In the entries below, find the lines with the word "only" and copy them.
====================
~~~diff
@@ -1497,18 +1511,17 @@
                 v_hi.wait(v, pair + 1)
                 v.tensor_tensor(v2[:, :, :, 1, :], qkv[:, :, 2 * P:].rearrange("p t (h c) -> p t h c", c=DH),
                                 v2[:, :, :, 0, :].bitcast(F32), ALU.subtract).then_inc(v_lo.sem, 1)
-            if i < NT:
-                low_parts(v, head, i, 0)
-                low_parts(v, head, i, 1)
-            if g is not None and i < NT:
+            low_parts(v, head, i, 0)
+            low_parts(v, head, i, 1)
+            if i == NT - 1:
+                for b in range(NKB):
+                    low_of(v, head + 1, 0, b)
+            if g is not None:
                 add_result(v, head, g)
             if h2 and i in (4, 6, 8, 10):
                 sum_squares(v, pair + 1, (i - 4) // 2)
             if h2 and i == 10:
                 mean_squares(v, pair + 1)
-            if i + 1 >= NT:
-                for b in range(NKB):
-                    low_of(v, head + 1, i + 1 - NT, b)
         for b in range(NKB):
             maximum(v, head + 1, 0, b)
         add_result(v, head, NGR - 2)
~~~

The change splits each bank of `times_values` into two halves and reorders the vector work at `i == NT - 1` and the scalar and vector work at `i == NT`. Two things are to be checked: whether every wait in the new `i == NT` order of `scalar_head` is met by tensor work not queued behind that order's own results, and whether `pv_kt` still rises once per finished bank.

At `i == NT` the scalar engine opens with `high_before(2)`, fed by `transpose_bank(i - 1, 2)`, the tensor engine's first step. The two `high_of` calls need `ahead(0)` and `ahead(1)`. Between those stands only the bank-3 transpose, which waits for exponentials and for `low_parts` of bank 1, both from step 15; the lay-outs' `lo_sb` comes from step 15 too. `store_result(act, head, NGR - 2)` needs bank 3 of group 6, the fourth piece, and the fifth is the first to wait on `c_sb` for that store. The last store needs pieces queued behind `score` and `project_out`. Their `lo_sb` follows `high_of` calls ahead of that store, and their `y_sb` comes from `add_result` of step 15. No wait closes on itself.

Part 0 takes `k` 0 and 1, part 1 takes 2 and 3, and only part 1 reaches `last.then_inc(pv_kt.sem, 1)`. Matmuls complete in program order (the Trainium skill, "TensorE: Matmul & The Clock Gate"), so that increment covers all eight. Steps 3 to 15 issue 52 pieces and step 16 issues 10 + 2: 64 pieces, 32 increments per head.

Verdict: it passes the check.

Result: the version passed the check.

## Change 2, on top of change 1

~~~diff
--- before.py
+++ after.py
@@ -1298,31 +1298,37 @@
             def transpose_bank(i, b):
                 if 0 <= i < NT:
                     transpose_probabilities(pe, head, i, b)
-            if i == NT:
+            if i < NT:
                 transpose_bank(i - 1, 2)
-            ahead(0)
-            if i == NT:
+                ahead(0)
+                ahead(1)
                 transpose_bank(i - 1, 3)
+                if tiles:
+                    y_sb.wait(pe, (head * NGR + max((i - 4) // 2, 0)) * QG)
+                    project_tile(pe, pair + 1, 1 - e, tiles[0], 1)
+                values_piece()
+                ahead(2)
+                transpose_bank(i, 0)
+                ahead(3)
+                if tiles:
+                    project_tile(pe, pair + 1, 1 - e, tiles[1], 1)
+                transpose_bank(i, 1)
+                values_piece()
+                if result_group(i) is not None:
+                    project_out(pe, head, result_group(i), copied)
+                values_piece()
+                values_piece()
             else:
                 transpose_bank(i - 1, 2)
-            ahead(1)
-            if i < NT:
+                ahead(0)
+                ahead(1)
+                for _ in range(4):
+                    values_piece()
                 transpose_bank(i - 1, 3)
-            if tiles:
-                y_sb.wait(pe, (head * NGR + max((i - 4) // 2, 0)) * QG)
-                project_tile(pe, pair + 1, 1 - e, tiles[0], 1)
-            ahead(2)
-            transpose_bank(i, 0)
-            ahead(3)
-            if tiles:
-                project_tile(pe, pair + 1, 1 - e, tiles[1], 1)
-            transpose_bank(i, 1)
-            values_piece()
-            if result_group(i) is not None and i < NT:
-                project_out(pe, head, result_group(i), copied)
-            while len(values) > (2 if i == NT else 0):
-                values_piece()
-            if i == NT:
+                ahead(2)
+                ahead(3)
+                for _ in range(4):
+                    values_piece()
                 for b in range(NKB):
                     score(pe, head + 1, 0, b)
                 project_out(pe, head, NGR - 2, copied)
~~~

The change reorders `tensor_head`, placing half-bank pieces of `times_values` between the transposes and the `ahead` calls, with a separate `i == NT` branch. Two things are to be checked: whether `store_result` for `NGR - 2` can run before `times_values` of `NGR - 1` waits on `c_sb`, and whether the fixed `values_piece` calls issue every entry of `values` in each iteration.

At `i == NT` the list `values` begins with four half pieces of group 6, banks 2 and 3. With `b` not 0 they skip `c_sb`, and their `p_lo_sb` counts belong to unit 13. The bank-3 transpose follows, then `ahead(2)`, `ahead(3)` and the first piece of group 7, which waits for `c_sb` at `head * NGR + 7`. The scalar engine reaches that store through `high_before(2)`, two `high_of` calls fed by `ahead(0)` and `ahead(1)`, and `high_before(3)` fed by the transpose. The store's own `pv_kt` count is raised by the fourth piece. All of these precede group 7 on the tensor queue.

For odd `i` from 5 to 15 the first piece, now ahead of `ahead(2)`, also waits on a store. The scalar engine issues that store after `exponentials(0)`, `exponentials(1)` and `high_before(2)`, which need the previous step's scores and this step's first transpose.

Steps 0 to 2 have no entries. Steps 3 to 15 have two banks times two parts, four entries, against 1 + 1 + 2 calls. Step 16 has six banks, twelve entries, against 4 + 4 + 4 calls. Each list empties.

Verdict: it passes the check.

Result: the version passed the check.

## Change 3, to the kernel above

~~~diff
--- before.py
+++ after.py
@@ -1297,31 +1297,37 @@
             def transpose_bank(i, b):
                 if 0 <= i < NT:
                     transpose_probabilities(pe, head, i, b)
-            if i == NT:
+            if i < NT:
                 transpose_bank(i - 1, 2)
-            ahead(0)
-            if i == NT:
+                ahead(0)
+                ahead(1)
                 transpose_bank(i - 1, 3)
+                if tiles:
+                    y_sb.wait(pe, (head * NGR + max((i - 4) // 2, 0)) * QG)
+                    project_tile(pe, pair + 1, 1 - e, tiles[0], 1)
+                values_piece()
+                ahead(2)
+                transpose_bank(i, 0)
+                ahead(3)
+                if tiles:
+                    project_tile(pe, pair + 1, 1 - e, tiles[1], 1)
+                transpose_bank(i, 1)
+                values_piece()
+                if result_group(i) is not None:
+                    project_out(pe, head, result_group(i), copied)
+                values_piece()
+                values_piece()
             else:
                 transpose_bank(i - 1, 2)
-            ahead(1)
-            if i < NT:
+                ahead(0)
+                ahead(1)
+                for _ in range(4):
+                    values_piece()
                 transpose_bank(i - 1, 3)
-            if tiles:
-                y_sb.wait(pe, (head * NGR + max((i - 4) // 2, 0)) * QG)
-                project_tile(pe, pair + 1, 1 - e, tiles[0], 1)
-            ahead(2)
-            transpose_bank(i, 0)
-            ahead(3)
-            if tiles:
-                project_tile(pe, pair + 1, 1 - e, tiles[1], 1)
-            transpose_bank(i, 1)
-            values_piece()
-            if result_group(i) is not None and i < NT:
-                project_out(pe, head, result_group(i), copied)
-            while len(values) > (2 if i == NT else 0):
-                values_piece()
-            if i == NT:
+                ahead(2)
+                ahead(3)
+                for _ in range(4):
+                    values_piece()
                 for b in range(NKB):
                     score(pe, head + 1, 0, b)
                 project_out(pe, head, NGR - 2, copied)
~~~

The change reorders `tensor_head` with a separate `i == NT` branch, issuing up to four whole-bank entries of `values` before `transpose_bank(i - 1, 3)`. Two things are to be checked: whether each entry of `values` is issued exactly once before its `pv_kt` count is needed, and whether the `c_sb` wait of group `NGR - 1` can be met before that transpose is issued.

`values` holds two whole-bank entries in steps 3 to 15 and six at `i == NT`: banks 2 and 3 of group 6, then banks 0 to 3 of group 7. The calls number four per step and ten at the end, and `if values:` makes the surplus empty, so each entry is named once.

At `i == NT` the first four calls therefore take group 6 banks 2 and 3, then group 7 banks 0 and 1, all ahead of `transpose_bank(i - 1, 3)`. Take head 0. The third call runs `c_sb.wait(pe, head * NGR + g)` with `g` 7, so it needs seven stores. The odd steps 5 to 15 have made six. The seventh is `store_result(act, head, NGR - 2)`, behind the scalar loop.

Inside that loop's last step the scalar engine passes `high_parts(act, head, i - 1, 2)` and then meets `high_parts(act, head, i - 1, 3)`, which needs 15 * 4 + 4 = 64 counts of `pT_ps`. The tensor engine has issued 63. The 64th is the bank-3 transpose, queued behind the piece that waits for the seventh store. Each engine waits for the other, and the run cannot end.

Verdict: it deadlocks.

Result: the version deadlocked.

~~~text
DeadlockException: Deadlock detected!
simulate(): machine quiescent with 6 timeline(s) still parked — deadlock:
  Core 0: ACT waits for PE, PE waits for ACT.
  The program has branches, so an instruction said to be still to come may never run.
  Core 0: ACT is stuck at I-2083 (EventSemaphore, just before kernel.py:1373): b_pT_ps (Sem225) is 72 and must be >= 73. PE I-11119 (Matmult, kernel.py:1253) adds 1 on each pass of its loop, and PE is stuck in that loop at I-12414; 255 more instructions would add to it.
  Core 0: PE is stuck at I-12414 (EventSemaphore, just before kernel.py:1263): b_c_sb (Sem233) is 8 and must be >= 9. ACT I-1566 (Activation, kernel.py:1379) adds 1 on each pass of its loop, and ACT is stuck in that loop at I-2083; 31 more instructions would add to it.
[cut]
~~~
====================
Task response:
At `i == NT` the scalar engine opens with `high_before(2)`, fed by `transpose_bank(i - 1, 2)`, the tensor engine's first step. The two `high_of` calls need `ahead(0)` and `ahead(1)`. Between those stands only the bank-3 transpose, which waits for exponentials and for `low_parts` of bank 1, both from step 15; the lay-outs' `lo_sb` comes from step 15 too. `store_result(act, head, NGR - 2)` needs bank 3 of group 6, the fourth piece, and the fifth is the first to wait on `c_sb` for that store. The last store needs pieces queued behind `score` and `project_out`. Their `lo_sb` follows `high_of` calls ahead of that store, and their `y_sb` comes from `add_result` of step 15. No wait closes on itself.
Part 0 takes `k` 0 and 1, part 1 takes 2 and 3, and only part 1 reaches `last.then_inc(pv_kt.sem, 1)`. Matmuls complete in program order (the Trainium skill, "TensorE: Matmul & The Clock Gate"), so that increment covers all eight. Steps 3 to 15 issue 52 pieces and step 16 issues 10 + 2: 64 pieces, 32 increments per head.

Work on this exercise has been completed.